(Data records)
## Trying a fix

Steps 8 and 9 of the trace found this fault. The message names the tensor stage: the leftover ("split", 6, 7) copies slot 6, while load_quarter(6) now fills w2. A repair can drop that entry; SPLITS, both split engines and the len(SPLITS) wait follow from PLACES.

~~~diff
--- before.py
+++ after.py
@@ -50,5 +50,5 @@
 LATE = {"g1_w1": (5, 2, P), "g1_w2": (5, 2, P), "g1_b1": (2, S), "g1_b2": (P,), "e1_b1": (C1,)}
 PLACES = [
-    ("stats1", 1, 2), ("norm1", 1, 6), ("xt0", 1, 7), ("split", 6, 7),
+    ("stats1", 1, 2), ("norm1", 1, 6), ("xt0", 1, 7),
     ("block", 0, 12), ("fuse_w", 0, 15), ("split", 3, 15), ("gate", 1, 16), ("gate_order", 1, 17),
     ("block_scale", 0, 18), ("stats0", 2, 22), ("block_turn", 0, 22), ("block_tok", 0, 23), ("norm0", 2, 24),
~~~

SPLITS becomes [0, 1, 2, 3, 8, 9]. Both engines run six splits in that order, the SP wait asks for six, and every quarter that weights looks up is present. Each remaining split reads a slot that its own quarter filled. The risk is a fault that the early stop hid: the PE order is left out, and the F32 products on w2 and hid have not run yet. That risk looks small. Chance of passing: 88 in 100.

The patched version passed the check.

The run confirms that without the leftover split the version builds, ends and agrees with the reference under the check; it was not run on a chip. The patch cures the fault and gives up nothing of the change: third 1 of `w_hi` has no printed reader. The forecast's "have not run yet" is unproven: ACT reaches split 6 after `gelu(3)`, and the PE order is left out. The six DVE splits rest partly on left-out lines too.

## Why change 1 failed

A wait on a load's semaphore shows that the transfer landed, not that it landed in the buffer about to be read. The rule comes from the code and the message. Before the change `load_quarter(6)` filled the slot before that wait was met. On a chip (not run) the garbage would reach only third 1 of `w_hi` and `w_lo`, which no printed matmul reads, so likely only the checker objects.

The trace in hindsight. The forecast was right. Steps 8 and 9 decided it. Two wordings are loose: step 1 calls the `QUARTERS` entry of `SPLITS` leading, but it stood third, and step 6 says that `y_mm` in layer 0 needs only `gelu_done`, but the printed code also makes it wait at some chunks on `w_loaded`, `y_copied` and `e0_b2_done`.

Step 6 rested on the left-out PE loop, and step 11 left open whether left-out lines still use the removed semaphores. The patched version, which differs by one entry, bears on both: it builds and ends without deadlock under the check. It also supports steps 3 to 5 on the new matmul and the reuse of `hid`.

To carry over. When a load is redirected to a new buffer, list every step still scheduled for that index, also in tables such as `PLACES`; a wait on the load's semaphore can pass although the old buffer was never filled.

## EXERCISE
Copy out every record above exactly as written.

## ANSWER BOX
## Trying a fix

Steps 8 and 9 of the trace found this fault. The message names the tensor stage: the leftover ("split", 6, 7) copies slot 6, while load_quarter(6) now fills w2. A repair can drop that entry; SPLITS, both split engines and the len(SPLITS) wait follow from PLACES.

~~~diff
--- before.py
+++ after.py
@@ -50,5 +50,5 @@
 LATE = {"g1_w1": (5, 2, P), "g1_w2": (5, 2, P), "g1_b1": (2, S), "g1_b2": (P,), "e1_b1": (C1,)}
 PLACES = [
-    ("stats1", 1, 2), ("norm1", 1, 6), ("xt0", 1, 7), ("split", 6, 7),
+    ("stats1", 1, 2), ("norm1", 1, 6), ("xt0", 1, 7),
     ("block", 0, 12), ("fuse_w", 0, 15), ("split", 3, 15), ("gate", 1, 16), ("gate_order", 1, 17),
     ("block_scale", 0, 18), ("stats0", 2, 22), ("block_turn", 0, 22), ("block_tok", 0, 23), ("norm0", 2, 24),
~~~

SPLITS becomes [0, 1, 2, 3, 8, 9]. Both engines run six splits in that order, the SP wait asks for six, and every quarter that weights looks up is present. Each remaining split reads a slot that its own quarter filled. The risk is a fault that the early stop hid: the PE order is left out, and the F32 products on w2 and hid have not run yet. That risk looks small. Chance of passing: 88 in 100.

The patched version passed the check.

The run confirms that without the leftover split the version builds, ends and agrees with the reference under the check; it was not run on a chip. The patch cures the fault and gives up nothing of the change: third 1 of `w_hi` has no printed reader. The forecast's "have not run yet" is unproven: ACT reaches split 6 after `gelu(3)`, and the PE order is left out. The six DVE splits rest partly on left-out lines too.

## Why change 1 failed

A wait on a load's semaphore shows that the transfer landed, not that it landed in the buffer about to be read. The rule comes from the code and the message. Before the change `load_quarter(6)` filled the slot before that wait was met. On a chip (not run) the garbage would reach only third 1 of `w_hi` and `w_lo`, which no printed matmul reads, so likely only the checker objects.

The trace in hindsight. The forecast was right. Steps 8 and 9 decided it. Two wordings are loose: step 1 calls the `QUARTERS` entry of `SPLITS` leading, but it stood third, and step 6 says that `y_mm` in layer 0 needs only `gelu_done`, but the printed code also makes it wait at some chunks on `w_loaded`, `y_copied` and `e0_b2_done`.

Step 6 rested on the left-out PE loop, and step 11 left open whether left-out lines still use the removed semaphores. The patched version, which differs by one entry, bears on both: it builds and ends without deadlock under the check. It also supports steps 3 to 5 on the new matmul and the reuse of `hid`.

To carry over. When a load is redirected to a new buffer, list every step still scheduled for that index, also in tables such as `PLACES`; a wait on the load's semaphore can pass although the old buffer was never filled.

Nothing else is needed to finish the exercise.